2. Better authentication
Passwords are there for a reason. Even so, many firms have poor password protection - like "Password1234." These are easy for hackers to figure out. Instead, come up with better, multi-faceted authentication. Stronger passwords are a must, but you can add in a security question, a computer ID (you can only access the account from your computer, for example) or even biometrics, like a fingerprint or eye scan. Most importantly, don't write your passwords down on a piece of paper and tape it to your computer monitor.

3. Improved training
If you work with other financial advisors or employees in the same office, you should focus on improved training to beef up your cybersecurity. As noted previously, many breaches are the direct result of employee errors. So, train your team to have strong password protection, common sense online and an understanding of cybersecurity. 

4. Detailed policies
The next step you can take is to revamp your existing policies and procedures. How your firm responds to suspicious emails, how you manage third-party vendors and even your social media policy can all affect cybersecurity. 

One great example came from financial planner Stacy Francis. Francis explained to CNBC how her firm's policy protected one client from identity theft. Francis received an email supposedly from the client asking for a wire transfer.

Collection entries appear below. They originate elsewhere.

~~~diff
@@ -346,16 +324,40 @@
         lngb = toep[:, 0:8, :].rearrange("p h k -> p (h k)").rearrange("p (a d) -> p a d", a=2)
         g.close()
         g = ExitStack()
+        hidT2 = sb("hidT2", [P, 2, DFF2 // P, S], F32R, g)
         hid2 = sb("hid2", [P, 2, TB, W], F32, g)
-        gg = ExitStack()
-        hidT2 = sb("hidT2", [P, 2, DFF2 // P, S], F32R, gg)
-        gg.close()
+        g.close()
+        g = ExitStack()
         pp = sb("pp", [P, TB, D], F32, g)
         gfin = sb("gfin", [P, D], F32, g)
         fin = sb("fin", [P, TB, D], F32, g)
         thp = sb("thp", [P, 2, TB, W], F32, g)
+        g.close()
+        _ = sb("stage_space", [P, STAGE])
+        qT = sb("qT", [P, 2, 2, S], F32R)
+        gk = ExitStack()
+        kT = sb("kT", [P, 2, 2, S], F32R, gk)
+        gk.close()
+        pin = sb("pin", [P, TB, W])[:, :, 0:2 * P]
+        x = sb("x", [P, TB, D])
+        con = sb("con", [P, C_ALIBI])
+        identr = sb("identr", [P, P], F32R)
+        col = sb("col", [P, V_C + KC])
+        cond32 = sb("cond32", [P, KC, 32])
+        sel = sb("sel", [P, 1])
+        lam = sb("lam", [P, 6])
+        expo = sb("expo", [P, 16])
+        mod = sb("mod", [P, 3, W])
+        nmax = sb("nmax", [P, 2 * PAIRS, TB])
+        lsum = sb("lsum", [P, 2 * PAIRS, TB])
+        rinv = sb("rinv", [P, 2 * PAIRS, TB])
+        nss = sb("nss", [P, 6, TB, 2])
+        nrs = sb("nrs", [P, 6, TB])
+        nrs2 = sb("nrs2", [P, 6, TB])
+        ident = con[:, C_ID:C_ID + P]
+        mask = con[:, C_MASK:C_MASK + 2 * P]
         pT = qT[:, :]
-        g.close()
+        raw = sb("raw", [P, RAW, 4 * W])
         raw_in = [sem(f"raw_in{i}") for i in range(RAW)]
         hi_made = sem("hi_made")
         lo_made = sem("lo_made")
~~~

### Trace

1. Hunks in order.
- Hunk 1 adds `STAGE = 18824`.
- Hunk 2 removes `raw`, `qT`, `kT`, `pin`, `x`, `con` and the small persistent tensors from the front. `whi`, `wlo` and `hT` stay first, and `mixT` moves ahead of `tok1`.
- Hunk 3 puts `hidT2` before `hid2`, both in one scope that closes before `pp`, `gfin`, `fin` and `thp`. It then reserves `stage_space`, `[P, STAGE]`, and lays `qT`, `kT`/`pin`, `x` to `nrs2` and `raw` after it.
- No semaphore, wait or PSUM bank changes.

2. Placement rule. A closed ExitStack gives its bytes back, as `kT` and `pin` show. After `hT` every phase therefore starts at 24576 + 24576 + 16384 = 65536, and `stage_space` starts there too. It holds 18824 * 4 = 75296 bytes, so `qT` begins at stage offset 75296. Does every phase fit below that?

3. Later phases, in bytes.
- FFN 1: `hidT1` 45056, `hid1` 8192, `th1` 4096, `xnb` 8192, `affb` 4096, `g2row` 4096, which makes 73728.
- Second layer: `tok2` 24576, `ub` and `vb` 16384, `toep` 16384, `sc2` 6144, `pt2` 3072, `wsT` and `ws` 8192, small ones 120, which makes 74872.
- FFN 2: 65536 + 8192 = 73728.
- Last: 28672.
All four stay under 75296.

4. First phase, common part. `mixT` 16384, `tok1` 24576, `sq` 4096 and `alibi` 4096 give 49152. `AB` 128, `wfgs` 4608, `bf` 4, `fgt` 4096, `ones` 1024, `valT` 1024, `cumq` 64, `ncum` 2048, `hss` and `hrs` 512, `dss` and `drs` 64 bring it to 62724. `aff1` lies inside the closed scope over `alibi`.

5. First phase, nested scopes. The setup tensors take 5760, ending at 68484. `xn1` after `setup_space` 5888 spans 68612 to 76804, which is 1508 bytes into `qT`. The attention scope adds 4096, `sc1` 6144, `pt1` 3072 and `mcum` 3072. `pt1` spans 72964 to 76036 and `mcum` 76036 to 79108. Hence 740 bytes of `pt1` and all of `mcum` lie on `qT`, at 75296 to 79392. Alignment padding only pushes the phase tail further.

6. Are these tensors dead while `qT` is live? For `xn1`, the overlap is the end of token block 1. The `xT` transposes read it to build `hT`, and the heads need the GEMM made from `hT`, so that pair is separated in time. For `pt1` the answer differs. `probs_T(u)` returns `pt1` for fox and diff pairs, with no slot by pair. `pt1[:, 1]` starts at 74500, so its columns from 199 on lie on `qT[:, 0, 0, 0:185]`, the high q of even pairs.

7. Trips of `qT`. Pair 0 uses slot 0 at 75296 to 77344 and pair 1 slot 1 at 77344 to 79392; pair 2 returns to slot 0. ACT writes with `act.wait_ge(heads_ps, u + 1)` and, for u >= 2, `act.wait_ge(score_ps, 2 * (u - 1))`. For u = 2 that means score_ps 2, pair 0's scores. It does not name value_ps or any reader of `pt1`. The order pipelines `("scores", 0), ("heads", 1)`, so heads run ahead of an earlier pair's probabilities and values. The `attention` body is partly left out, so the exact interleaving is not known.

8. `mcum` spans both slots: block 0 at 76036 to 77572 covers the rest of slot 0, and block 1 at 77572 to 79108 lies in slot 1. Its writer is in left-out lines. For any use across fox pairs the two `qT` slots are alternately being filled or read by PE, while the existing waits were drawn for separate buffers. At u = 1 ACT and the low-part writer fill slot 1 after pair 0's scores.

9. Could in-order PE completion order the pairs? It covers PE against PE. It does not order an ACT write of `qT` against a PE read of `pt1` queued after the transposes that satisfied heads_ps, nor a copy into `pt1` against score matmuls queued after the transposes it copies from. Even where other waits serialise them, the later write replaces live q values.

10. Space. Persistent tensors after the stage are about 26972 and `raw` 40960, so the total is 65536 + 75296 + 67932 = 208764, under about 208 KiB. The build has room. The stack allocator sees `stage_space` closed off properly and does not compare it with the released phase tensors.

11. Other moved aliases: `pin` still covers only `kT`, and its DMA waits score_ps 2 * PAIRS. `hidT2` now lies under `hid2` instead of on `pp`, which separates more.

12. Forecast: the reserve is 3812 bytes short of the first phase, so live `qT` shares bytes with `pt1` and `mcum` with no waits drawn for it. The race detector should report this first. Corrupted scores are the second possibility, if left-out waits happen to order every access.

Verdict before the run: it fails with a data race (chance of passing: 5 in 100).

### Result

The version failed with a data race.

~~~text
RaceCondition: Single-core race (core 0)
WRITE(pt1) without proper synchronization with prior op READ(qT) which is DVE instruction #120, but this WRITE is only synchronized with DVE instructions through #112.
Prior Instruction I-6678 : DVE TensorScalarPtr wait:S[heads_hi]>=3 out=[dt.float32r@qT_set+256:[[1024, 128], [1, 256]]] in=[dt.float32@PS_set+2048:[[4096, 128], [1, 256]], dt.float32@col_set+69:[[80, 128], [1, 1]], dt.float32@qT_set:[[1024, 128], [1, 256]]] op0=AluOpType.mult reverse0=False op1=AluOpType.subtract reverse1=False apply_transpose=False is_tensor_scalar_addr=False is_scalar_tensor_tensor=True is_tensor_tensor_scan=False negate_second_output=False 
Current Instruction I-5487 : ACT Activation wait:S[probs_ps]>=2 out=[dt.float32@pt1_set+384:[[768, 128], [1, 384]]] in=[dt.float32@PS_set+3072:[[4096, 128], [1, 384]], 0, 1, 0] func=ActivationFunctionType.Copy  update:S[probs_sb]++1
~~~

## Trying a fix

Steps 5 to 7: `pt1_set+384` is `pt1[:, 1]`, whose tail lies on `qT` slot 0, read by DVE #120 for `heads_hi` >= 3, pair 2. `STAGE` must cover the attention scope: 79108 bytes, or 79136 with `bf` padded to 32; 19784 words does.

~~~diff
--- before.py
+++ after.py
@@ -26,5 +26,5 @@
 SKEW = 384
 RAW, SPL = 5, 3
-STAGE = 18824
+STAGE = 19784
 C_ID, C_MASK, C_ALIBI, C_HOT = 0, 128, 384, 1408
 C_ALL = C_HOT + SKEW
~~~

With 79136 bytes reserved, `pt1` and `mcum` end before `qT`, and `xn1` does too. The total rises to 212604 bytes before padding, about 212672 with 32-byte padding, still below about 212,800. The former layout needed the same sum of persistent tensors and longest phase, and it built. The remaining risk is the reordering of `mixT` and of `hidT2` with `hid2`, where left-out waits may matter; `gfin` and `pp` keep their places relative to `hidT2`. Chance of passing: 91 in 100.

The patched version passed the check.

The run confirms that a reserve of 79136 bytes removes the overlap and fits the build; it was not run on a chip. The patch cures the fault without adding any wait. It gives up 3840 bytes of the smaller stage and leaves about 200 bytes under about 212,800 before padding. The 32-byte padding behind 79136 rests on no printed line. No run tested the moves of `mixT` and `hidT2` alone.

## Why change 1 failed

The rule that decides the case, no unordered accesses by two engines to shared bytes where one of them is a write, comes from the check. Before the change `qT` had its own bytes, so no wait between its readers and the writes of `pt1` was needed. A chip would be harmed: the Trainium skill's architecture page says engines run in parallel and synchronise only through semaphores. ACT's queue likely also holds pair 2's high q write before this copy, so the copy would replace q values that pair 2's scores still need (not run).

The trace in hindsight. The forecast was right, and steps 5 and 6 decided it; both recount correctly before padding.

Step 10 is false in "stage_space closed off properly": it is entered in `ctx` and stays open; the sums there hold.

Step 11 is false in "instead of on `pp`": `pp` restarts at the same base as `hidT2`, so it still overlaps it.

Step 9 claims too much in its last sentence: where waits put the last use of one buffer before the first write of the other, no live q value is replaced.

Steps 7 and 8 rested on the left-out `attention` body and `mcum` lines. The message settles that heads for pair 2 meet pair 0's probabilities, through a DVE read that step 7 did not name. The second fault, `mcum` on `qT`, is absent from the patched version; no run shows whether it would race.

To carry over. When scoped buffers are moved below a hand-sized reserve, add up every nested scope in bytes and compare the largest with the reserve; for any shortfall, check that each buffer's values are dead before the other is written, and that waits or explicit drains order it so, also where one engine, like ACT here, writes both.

"It said she was jumping on a plane now and that she needed the money wired to a specific bank, with a routing number, for when she landed," she told the media outlet. "After we didn't respond to the first email, the second one immediately after said, 'Are you not in the office?' - which is every advisor's fear, that their client thinks they're out on the golf course."

Thankfully, Francis' policy - that requires a notarized letter and a personal phone call before transferring money to a third party - ensured that this email went ignored. 

Emphasize security, build trust
These four tips will help you improve cybersecurity, but the process doesn't end there. You will always have to focus on security, especially over time. Constantly review your polices and procedures and ensure the best technology is in place to protect clients.

Best of all, a more secure firm will breed client trust, which is exactly what is needed in this industry.